Wells Fargo announced another new boost to diverse small businesses today with $7.9 million in grants from its Diverse Community Capital program, which offers capital and technical assistance to minority-owned small businesses through Community Development Financial Institutions (CDFIs). To date, the program has generated more than 103,000 jobs across the U.S.

“Small businesses are experiencing a time of rapid growth, but entrepreneurs are still struggling to reach their full potential,” said Jon R. Campbell, president of the Wells Fargo Foundation. “By working with CDFIs, we can fund efforts on the ground that remove barriers, expand highly personalized coaching and put more small businesses on a path to succeed, especially in underserved communities. Every community needs small businesses to create jobs and financial stability.”

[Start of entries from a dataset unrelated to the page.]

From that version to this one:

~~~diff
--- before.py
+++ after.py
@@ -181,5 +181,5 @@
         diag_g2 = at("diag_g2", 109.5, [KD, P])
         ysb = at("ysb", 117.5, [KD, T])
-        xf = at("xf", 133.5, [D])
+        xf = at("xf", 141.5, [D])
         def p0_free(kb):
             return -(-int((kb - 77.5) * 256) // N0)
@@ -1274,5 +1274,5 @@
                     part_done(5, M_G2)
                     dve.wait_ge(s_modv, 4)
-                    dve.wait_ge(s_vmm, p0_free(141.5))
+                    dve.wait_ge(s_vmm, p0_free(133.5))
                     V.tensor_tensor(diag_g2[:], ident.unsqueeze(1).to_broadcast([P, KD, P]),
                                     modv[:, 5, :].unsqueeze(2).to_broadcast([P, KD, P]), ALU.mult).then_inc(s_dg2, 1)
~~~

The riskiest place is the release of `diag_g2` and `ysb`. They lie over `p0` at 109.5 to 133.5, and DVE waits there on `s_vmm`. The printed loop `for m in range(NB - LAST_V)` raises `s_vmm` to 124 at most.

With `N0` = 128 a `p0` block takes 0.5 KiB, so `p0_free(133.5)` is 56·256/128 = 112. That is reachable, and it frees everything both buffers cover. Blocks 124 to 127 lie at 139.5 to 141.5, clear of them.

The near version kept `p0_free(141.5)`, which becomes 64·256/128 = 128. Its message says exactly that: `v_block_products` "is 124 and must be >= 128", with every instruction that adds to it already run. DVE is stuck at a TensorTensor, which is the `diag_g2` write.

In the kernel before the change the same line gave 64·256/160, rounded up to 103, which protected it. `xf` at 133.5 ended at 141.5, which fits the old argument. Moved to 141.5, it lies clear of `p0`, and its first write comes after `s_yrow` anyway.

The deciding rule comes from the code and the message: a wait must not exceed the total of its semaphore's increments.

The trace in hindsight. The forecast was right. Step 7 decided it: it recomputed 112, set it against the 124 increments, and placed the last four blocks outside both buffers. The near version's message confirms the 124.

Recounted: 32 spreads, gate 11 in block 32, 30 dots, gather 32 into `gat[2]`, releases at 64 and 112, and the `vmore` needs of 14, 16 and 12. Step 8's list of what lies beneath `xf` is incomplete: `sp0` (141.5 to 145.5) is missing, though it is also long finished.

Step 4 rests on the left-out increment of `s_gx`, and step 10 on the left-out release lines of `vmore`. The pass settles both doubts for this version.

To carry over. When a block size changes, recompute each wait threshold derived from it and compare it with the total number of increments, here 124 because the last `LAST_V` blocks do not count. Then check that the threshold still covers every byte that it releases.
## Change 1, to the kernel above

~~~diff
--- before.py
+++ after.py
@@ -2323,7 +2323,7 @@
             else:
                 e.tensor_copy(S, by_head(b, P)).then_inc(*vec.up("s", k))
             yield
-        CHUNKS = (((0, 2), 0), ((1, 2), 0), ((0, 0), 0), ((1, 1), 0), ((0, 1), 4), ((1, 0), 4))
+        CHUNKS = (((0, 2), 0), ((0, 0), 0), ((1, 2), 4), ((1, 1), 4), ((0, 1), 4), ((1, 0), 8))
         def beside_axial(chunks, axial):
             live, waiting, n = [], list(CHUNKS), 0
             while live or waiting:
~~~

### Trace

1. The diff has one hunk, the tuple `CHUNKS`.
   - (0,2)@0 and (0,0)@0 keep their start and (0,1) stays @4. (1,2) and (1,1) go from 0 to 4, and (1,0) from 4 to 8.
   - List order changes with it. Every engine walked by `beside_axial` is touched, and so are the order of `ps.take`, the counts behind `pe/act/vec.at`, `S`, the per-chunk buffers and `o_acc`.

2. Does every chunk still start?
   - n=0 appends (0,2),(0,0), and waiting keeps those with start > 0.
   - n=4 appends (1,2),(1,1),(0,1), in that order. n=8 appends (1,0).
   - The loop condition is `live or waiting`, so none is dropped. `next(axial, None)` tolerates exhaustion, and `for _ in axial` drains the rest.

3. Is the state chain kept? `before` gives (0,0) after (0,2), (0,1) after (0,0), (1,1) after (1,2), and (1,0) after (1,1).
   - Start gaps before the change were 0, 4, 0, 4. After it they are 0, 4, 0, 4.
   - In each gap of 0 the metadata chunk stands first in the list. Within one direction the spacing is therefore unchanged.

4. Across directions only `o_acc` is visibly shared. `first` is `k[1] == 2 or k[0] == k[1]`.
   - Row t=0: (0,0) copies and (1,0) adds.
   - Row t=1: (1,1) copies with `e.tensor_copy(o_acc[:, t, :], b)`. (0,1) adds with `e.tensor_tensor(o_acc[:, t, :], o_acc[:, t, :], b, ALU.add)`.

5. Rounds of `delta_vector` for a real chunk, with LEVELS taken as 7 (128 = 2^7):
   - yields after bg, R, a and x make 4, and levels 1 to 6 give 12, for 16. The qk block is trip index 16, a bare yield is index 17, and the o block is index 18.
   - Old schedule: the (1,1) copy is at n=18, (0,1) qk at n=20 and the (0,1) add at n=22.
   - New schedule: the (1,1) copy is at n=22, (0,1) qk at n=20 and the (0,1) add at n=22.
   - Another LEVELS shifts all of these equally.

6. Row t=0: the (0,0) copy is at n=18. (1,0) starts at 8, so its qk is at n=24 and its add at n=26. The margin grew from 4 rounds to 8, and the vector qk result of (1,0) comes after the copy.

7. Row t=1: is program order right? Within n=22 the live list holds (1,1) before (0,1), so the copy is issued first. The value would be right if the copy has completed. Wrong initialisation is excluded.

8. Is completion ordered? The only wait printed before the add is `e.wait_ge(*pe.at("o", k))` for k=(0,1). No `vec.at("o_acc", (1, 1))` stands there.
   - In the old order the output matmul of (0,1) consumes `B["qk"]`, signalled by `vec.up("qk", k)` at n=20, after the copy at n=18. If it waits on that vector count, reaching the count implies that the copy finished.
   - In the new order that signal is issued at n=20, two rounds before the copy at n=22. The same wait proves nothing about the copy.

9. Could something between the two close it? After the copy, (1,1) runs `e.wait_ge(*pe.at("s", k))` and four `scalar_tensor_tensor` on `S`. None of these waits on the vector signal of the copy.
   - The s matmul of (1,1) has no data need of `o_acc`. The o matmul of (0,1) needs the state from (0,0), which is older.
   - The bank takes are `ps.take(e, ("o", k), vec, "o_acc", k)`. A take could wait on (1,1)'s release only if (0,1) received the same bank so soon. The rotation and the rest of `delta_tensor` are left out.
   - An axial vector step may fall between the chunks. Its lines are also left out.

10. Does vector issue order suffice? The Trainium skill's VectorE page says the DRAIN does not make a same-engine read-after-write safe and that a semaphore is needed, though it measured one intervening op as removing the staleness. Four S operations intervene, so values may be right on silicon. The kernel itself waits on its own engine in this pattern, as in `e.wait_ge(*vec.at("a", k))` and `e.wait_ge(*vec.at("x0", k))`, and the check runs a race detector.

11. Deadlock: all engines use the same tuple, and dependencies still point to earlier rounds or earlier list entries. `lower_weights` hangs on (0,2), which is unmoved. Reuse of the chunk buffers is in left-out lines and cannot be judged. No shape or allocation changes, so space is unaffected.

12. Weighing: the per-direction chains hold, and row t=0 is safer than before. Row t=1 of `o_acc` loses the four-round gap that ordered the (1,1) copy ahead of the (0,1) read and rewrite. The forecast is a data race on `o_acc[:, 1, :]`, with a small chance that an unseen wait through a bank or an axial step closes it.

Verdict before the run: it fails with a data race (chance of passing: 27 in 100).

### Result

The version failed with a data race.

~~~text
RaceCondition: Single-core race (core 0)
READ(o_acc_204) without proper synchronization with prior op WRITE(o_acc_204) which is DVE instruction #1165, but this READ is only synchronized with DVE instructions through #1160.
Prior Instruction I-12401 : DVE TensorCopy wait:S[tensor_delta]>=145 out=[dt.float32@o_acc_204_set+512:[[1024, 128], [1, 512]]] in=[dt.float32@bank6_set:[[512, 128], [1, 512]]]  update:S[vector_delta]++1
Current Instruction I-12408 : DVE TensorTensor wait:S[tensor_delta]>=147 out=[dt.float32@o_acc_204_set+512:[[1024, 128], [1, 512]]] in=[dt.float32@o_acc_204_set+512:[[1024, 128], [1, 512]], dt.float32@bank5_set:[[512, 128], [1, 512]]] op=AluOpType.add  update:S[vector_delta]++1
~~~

As part of its new philanthropic strategy announced in June, Wells Fargo is focusing on three societal challenges: housing affordability, small business growth and financial health. Wells Fargo’s Diverse Community Capital (DCC) program is a critical component of the small business strategy and supports business owners who are African-American, Hispanic, American Indian/Pacific Islander, Asian-American, women, veterans, LGBTQ, people with disabilities, and other underrepresented groups.

Launched in 2015, the Wells Fargo Works For Small Business®: Diverse Community Capital program is a collaboration with Opportunity Finance Network (OFN). According to OFN’s latest report, DCC awardees have already made more than 16,000 loans to diverse small business owners resulting in $785 million in lending across 37 states, Washington, D.C. and Puerto Rico. In addition, grant funding has provided for more than 322,000 hours of development services for over 49,000 diverse entrepreneurs. Wells Fargo is on track to invest more than $175 million in diverse small business growth through 2020.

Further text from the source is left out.